Mais non, a dit le Flétan, mais non, et puis arrêtez de pérorer, s'il vous plaît. Il a encore essayé de convaincre Baumgartner avant de paraître à court d'arguments. De plus, a-t-il tenté de faire valoir en désespoir de cause, c'est un procédé tellement banal, votre truc. On tue les gens comme ça dans tous les téléfilms, ça n'a vraiment rien d'original. Ce n'est pas faux, a reconnu Baumgartner, mais je revendique l'influence des téléfilms. Le téléfilm est un art comme un autre. Et puis bon, ça suffit maintenant.

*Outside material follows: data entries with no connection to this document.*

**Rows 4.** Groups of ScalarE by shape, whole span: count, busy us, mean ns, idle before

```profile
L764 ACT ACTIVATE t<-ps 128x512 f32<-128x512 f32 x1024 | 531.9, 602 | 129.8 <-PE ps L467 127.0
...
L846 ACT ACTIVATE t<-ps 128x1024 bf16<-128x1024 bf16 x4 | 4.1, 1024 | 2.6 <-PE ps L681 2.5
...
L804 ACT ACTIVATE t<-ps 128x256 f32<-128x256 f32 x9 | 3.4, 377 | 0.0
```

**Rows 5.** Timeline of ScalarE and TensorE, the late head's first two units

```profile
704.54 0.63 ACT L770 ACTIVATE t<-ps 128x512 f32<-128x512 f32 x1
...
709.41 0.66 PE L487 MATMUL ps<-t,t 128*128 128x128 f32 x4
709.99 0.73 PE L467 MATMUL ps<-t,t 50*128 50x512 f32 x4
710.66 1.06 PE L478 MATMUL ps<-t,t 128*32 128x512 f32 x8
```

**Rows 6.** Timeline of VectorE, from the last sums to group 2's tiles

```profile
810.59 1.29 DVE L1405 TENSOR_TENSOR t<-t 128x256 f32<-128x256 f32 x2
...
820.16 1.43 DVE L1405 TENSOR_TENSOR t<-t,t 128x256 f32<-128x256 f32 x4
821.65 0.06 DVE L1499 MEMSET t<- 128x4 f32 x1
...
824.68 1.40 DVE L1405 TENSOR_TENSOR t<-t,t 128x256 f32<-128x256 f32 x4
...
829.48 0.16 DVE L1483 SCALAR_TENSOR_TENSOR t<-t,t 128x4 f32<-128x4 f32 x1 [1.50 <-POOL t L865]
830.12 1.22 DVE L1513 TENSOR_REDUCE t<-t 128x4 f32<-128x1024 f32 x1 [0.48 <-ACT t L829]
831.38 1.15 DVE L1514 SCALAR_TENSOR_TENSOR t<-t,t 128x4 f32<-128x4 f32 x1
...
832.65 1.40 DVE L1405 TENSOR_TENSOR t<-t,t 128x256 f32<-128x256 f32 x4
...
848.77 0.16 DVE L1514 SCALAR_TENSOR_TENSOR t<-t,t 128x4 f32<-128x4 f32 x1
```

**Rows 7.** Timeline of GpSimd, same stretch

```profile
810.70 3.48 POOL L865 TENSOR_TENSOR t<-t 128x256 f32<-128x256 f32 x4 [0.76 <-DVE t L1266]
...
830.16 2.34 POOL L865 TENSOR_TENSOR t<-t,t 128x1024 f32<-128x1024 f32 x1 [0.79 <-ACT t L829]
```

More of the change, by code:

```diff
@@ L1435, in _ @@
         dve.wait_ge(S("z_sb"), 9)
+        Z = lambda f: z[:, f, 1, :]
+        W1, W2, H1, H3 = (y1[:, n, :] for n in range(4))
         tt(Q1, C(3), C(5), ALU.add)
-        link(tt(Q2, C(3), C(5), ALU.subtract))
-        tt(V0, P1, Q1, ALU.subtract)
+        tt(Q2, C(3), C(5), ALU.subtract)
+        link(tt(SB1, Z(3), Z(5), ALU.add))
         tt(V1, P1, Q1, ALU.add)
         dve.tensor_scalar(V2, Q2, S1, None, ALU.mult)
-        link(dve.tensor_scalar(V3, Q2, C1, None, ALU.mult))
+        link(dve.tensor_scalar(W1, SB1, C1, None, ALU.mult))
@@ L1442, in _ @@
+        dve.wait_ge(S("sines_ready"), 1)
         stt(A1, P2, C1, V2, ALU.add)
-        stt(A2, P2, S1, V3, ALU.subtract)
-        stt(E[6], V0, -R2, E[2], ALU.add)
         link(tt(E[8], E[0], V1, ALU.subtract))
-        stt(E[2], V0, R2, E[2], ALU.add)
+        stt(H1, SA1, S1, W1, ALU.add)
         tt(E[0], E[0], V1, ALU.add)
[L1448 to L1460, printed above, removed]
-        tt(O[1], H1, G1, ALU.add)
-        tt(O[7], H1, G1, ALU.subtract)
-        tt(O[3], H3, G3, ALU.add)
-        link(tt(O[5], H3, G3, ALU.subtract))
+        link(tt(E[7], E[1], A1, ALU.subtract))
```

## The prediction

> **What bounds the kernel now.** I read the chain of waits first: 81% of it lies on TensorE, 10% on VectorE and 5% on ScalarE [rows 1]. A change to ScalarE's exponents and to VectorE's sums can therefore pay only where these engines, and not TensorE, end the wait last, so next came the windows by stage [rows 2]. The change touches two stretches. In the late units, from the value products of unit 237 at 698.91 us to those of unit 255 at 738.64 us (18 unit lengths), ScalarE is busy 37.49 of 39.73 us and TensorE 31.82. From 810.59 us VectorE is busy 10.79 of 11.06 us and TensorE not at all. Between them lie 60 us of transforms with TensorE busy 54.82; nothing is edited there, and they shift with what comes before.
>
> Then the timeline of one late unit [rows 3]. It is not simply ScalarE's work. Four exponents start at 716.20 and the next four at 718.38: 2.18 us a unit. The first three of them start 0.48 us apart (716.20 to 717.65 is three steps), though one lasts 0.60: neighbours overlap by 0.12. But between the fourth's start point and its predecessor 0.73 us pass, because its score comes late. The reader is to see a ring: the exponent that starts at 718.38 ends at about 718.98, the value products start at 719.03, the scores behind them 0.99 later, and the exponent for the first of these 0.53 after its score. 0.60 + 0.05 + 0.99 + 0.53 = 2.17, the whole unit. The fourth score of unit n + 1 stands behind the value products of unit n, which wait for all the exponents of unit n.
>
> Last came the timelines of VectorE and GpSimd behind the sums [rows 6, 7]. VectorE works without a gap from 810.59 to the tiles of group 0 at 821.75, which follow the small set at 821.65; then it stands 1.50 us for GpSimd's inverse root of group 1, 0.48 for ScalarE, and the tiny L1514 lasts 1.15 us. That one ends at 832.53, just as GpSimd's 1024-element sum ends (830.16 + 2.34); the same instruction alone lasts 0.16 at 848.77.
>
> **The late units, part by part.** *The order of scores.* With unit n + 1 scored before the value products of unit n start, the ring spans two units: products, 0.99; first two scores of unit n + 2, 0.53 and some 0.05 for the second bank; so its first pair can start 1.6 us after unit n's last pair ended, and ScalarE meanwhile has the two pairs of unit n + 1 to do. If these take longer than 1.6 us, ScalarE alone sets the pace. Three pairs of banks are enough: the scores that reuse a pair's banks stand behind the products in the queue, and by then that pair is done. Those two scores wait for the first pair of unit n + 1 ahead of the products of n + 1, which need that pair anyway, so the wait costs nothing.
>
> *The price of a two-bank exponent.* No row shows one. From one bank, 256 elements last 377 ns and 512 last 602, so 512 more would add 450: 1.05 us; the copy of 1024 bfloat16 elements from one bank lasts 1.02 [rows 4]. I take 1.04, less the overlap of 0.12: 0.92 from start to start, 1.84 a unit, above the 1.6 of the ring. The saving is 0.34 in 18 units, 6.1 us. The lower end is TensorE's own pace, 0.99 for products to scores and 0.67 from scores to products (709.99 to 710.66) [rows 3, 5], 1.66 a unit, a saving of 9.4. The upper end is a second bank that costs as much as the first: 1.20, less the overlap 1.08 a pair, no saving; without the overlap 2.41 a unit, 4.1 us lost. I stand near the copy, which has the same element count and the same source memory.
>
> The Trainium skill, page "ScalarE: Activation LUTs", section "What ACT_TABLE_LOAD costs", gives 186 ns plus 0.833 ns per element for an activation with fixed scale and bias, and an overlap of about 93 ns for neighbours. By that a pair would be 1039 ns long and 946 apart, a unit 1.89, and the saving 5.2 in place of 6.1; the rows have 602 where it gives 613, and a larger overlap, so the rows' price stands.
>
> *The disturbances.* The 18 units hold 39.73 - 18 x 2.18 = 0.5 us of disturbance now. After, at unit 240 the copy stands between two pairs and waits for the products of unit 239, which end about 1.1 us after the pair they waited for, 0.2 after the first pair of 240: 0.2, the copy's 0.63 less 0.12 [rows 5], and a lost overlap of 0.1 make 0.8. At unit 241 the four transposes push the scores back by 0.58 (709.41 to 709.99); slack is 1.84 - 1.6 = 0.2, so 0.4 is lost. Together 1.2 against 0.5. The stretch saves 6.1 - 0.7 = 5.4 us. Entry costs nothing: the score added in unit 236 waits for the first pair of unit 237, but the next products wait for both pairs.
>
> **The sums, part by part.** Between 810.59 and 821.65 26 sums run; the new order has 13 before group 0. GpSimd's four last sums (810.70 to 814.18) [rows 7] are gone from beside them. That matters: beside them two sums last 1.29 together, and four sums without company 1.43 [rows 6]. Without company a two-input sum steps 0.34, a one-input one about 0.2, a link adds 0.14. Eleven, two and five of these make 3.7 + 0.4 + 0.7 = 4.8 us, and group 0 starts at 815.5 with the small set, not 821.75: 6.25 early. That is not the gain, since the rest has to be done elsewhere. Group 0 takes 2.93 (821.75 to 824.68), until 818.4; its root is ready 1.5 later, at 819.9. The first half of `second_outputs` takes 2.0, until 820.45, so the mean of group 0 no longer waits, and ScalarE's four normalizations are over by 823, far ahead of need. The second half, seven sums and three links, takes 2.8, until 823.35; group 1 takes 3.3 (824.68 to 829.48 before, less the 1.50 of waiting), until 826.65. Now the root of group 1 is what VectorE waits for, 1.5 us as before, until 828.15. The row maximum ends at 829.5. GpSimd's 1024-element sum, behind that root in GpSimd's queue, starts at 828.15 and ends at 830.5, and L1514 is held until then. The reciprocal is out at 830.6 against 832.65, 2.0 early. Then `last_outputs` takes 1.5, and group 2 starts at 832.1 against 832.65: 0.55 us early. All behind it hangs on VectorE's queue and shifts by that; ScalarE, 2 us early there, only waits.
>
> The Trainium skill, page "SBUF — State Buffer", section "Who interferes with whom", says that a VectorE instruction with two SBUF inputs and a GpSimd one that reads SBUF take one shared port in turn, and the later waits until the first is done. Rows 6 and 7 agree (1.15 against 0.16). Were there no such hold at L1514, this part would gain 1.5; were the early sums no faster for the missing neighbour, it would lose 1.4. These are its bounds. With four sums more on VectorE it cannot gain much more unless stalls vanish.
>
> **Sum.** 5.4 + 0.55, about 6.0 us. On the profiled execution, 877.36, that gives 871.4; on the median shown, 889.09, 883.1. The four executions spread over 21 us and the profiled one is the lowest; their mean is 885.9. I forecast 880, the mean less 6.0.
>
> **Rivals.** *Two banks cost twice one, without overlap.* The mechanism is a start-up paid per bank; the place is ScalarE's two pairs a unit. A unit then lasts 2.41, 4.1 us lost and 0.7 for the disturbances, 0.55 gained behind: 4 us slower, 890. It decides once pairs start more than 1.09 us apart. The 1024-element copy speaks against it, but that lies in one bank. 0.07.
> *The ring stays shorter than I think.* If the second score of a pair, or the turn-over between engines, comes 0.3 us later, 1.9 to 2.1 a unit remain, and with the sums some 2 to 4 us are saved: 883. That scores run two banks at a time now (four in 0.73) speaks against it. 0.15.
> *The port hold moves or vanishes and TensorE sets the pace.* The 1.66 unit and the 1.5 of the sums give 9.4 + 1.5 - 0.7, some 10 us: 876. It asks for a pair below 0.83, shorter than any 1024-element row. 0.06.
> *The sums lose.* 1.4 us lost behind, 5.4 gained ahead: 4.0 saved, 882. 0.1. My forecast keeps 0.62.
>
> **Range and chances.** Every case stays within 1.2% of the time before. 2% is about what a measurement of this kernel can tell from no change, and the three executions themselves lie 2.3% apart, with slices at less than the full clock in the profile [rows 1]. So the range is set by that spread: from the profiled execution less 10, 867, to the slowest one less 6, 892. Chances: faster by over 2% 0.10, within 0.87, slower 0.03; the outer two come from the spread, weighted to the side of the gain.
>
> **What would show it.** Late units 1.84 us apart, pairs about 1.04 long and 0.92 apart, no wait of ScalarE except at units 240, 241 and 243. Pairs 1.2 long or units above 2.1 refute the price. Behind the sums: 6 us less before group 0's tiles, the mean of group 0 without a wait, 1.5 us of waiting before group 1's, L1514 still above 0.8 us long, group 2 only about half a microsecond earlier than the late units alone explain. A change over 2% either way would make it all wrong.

Puis il a verrouillé hermétiquement le judas et, une fois qu'il a mis le moteur en marche, il a actionné le compresseur. On connaît le principe thermodynamique qui fait fonctionner un véhicule isotherme, et plus généralement tout réfrigérateur: dans les parois circule un gaz qui absorbe la chaleur contenue à l'intérieur. Grâce au petit moteur situé au-dessus de la cabine et grâce au compresseur qui permet la circulation de ce gaz, cette chaleur est transformée en froid. Par ailleurs il existe deux options de température pour les véhicules de ce type: + 5° ou – 18°. C'est cette dernière option que Baumgartner, par téléphone, a pris soin de retenir l'avant-veille.

23

La disparition des antiquités représentait évidemment une lourde perte. Le financement de l'expédition vers le grand Nord, dans laquelle Ferrer avait investi pas mal de fonds, se trouvait perdu et n'était que pur déficit. Et comme arrivait le moment – conjoncture très médiocre et saison creuse – où plus rien ne se vendait à la galerie, ce fut aussi celui que choisirent bien sûr les créanciers pour rappeler leur existence, les artistes pour réclamer le solde de leur compte et les banquiers pour faire part de leur inquiétude. Puis, quand la fin de l'été se profilerait, comme chaque année à cette époque ne tarderaient pas à se manifester toute sorte d'impôts, les menaces de redressement fiscal, les taxes et cotisations diverses, le renouvellement de bail accompagné de lettres recommandées du syndic. Ferrer commença donc de se sentir aux abois.

Avant toute chose il avait fallu porter plainte, bien sûr. Aussitôt le vol constaté, Ferrer avait appelé le commissariat du IXe et un officier de police judiciaire fatigué s'était présenté dans l'heure. L'homme avait constaté les dégâts, enregistré la plainte et demandé le nom de sa compagnie d'assurances. Eh bien justement, avait dit Ferrer, il se trouve que ces objets n'étaient pas encore assurés. Je m'apprêtais à le faire, mais. Vous êtes complètement idiot, l'avait grossièrement interrompu l'O.P., lui faisant honte de sa négligence et lui représentant que le destin des objets disparus était on ne pouvait plus aléatoire, microscopiques étaient les chances de les retrouver. Ce genre d'affaire, avait-il exposé, était peu souvent résolue vu la haute organisation du trafic des œuvres d'art: l'affaire aurait tendance, au mieux, à traîner en longueur. On allait voir ce qu'on pourrait faire, mais c'était très très mal barré. Je vais quand même vous envoyer quelqu'un de l'identité judiciaire, avait conclu le policier, voir s'il pourra trouver quelque chose. En attendant, bien sûr, vous ne touchez à rien.